Telecommunications Analog-to-Digital Conversion James K. Marsh March 11, 2010
Analog Signals An analog signal is a smoothly and continuously varying voltage or current. Sine waves are single frequency analog signals. Voice and video voltages are analog signals that vary in accordance with the sound or light variations that are analogous to the information being transmitted.
Analog Signals An analog signal contains two parts, an envelope and two frequencies. One of these frequencies are low and referred to as a message frequency. These two frequencies combined create the signal that an antennae must decode before sending the signal to the device you are using, such as a television or radio.
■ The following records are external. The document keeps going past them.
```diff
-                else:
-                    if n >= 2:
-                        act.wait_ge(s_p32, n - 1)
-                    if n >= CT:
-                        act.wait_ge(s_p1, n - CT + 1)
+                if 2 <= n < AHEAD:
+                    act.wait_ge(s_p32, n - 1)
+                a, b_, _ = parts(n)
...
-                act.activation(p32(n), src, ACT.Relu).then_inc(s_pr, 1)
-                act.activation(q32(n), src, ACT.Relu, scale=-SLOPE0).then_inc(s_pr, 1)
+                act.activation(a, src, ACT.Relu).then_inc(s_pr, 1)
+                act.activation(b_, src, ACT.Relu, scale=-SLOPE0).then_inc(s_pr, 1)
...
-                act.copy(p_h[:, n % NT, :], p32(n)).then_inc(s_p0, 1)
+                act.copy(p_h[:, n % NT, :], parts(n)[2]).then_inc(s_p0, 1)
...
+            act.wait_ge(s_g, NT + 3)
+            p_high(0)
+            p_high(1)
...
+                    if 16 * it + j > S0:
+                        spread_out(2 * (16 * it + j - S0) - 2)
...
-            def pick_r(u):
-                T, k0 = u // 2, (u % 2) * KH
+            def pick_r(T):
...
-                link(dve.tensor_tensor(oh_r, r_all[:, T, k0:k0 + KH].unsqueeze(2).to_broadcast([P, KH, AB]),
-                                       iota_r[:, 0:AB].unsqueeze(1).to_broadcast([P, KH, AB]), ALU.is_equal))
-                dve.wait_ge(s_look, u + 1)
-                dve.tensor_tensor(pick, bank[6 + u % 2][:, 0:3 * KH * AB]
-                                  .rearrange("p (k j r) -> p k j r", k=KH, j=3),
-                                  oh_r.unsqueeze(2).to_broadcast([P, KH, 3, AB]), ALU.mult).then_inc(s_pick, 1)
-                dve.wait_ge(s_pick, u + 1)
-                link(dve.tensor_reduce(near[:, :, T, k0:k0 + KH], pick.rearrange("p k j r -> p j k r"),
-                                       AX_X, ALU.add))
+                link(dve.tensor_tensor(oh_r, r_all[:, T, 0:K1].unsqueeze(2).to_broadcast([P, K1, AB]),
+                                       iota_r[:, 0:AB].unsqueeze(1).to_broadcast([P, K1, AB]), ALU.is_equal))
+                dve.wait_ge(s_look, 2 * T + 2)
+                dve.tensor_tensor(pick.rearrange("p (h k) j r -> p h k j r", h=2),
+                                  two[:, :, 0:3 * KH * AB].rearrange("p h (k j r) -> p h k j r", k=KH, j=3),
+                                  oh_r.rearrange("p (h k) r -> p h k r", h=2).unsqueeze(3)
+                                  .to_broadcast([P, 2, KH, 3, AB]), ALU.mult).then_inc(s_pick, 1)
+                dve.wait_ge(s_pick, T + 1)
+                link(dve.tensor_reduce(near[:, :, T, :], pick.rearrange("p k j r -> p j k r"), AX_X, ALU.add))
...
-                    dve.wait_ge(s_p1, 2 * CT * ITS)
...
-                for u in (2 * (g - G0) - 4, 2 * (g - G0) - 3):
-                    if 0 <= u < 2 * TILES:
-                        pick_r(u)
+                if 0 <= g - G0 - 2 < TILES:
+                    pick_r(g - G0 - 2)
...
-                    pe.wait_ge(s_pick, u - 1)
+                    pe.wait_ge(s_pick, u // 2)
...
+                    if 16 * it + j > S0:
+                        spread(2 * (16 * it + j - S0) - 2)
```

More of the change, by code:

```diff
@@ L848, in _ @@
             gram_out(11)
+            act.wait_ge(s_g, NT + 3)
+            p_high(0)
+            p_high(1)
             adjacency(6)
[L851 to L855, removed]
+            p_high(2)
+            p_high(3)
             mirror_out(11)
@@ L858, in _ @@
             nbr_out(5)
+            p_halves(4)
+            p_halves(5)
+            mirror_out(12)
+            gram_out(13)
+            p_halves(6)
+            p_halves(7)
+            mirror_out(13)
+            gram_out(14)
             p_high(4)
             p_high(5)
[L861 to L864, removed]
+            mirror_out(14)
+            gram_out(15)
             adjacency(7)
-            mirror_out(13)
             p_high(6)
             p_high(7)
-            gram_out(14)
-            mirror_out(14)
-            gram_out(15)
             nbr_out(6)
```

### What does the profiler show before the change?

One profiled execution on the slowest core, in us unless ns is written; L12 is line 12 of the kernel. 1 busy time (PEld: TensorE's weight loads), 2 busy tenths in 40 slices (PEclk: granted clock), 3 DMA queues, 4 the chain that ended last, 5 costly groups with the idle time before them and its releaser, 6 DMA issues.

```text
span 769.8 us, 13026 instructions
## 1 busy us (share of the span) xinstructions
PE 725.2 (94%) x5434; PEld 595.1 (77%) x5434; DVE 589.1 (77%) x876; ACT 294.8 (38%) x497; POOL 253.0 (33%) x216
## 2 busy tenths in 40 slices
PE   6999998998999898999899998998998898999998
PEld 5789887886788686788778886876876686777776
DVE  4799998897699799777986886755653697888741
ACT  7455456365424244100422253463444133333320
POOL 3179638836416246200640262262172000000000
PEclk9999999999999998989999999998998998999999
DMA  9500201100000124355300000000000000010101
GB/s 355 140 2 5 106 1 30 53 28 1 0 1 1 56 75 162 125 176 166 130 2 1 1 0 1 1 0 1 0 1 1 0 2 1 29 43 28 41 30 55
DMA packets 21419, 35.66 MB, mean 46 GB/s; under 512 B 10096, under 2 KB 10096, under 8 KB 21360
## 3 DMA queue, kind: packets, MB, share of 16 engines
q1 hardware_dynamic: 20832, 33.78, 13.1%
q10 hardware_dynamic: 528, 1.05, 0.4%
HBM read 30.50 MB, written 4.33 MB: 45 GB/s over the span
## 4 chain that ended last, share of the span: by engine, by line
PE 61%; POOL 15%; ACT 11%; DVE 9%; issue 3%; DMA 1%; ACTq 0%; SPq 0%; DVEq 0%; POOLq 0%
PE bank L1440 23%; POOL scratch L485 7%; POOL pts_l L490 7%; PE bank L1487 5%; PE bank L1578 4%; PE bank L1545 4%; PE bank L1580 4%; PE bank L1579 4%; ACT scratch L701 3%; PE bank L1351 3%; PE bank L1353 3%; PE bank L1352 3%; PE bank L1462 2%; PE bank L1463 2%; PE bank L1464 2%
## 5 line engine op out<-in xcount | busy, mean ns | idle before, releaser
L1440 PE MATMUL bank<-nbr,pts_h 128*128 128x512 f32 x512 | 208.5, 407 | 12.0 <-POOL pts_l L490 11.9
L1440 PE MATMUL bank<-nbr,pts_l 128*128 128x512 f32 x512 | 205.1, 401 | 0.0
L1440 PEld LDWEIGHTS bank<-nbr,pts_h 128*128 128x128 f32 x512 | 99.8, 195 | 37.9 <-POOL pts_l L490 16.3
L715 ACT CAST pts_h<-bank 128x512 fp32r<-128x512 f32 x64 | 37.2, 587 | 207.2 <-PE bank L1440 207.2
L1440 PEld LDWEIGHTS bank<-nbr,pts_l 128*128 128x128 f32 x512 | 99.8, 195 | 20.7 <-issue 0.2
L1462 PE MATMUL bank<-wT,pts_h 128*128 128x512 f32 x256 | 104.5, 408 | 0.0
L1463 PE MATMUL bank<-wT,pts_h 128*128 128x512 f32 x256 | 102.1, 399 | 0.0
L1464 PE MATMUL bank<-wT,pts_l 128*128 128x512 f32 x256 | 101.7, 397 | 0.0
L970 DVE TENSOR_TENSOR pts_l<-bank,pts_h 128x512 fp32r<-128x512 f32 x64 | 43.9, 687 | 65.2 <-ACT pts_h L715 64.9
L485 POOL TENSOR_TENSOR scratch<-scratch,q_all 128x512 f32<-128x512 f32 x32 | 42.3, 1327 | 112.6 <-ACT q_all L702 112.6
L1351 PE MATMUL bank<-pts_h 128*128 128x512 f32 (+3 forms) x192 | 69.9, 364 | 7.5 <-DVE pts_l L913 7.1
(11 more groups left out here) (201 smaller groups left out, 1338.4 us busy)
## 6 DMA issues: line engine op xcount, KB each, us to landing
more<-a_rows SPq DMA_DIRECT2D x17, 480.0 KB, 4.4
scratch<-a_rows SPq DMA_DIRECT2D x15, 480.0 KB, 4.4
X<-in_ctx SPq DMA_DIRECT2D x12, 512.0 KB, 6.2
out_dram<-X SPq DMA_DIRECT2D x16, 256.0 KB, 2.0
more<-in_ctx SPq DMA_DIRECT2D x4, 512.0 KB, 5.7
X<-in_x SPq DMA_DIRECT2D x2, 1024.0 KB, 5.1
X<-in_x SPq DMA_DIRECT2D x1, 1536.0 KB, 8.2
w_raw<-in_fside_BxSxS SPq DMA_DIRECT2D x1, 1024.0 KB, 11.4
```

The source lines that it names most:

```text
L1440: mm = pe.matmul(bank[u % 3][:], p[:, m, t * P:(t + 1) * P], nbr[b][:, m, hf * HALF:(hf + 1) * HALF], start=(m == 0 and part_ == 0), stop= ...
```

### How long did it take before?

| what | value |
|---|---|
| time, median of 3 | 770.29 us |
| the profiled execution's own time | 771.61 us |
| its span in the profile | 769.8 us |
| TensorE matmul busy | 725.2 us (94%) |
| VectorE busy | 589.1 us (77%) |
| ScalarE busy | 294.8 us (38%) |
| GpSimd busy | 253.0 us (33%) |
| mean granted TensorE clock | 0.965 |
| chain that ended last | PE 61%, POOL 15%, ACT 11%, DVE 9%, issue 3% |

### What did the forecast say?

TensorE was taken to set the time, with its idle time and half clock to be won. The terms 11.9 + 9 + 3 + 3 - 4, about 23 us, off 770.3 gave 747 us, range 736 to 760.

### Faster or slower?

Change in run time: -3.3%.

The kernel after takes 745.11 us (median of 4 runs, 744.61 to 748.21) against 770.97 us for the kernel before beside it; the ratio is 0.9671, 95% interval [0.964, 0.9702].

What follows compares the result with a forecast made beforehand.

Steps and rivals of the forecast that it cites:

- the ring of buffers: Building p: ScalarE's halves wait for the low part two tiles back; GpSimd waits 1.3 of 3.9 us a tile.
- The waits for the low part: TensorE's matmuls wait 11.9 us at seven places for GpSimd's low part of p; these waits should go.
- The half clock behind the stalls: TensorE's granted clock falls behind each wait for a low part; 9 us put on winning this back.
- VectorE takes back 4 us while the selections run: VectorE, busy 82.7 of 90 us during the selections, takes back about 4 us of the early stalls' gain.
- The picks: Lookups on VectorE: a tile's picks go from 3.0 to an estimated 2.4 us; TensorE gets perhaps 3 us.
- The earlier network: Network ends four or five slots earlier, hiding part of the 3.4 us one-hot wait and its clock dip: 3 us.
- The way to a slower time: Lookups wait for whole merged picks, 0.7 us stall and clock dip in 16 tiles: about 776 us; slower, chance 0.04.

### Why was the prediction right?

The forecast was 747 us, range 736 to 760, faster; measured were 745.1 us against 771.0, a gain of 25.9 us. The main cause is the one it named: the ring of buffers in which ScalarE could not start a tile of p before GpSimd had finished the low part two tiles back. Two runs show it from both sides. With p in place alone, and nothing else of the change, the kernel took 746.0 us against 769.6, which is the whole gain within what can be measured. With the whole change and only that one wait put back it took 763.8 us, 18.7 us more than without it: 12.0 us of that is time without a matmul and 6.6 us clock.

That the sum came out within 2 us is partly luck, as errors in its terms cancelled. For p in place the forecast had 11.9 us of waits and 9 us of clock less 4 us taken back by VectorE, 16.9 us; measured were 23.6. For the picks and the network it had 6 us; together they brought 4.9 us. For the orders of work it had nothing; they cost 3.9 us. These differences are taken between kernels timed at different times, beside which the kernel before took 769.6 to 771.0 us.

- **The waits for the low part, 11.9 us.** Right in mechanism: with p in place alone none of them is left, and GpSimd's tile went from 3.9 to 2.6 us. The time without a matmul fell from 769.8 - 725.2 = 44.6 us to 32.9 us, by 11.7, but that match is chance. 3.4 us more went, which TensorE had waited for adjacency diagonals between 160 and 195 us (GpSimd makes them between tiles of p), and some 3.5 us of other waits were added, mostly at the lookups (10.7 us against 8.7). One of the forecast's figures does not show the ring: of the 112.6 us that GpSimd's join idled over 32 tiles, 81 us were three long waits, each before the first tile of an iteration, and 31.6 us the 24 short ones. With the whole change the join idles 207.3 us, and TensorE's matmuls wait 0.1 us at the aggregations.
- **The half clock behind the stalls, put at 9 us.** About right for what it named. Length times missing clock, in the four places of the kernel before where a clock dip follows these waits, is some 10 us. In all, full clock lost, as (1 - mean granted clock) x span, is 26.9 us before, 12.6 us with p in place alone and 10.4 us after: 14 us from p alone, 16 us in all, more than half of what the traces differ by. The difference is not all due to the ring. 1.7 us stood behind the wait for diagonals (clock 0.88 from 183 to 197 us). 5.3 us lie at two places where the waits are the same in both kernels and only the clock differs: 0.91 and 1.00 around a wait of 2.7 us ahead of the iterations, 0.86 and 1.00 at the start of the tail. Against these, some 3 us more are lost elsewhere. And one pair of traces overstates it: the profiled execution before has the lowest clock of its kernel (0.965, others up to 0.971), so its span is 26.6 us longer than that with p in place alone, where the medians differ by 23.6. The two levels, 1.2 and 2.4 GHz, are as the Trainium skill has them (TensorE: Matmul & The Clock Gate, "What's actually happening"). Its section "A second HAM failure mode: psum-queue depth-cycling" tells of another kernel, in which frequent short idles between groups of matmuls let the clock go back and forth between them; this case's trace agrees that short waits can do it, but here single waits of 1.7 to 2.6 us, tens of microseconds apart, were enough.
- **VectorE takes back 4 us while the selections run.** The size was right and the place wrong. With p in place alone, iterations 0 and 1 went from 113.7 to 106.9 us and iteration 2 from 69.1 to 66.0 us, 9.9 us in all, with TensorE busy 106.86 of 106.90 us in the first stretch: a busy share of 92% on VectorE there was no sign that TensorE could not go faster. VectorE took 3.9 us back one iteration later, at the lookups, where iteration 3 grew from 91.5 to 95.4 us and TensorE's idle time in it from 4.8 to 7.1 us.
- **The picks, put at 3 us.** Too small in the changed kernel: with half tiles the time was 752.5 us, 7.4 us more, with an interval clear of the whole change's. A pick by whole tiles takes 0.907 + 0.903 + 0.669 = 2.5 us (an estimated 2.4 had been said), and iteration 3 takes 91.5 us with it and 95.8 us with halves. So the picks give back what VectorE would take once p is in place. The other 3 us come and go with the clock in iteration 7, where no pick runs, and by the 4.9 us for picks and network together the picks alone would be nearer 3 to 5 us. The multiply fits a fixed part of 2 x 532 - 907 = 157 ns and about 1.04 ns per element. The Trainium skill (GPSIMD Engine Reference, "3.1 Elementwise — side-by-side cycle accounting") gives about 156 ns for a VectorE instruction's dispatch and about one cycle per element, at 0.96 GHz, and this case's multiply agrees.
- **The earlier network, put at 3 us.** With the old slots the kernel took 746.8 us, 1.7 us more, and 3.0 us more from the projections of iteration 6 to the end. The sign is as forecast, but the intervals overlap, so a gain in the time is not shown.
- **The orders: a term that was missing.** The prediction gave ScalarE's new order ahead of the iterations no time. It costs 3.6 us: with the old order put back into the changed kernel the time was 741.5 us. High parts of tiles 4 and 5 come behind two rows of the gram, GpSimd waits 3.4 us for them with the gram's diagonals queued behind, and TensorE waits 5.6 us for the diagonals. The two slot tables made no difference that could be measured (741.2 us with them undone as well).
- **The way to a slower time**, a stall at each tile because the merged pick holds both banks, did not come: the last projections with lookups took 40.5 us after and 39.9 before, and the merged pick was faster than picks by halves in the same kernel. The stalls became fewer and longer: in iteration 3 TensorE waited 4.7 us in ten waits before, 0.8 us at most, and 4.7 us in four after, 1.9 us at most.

Broadcast Frequencies Television broadcast can be ultra high frequency (UHF) or very high frequency (VHF)analog signals. Ultra high frequency is for television broadcast of the UHF television channels fourteen through sixty seven. Very high frequency is in the thirty to three hundred megahertz range. It is used to broadcast television channels two through thirteen, as well as frequency modulated (FM) radio broad cast.
Advantages and disadvantages of Analog Signals The disadvantages outweigh the advantages of the analog signal. Analog signals are very easily distorted causing attenuation or signal loss. The one major advantage of analog transmission is it uses less bandwidth than a digital signal.
Digital Signals Digital signals, in contrast to analog signals, do not vary continuously, but change in steps or discrete increments. The digital code uses ones(on) or zeroes(off) to create a code and transmit data, much like a computer. The telegraph used Morse code, with its short and long signals (dots and dashes) to designate letters and numbers.
Binary Code Data used in computer is also digital. The most commonly used digital code in communications is the American Standard Code for Information Interchange.
Nyquist Theory Unlike analog signals digital signals can be interpreted by only having a small part of the signal. The Nyquist Theory states that a digital signal can be reproduced by taking samples at twice the analog sample frequency.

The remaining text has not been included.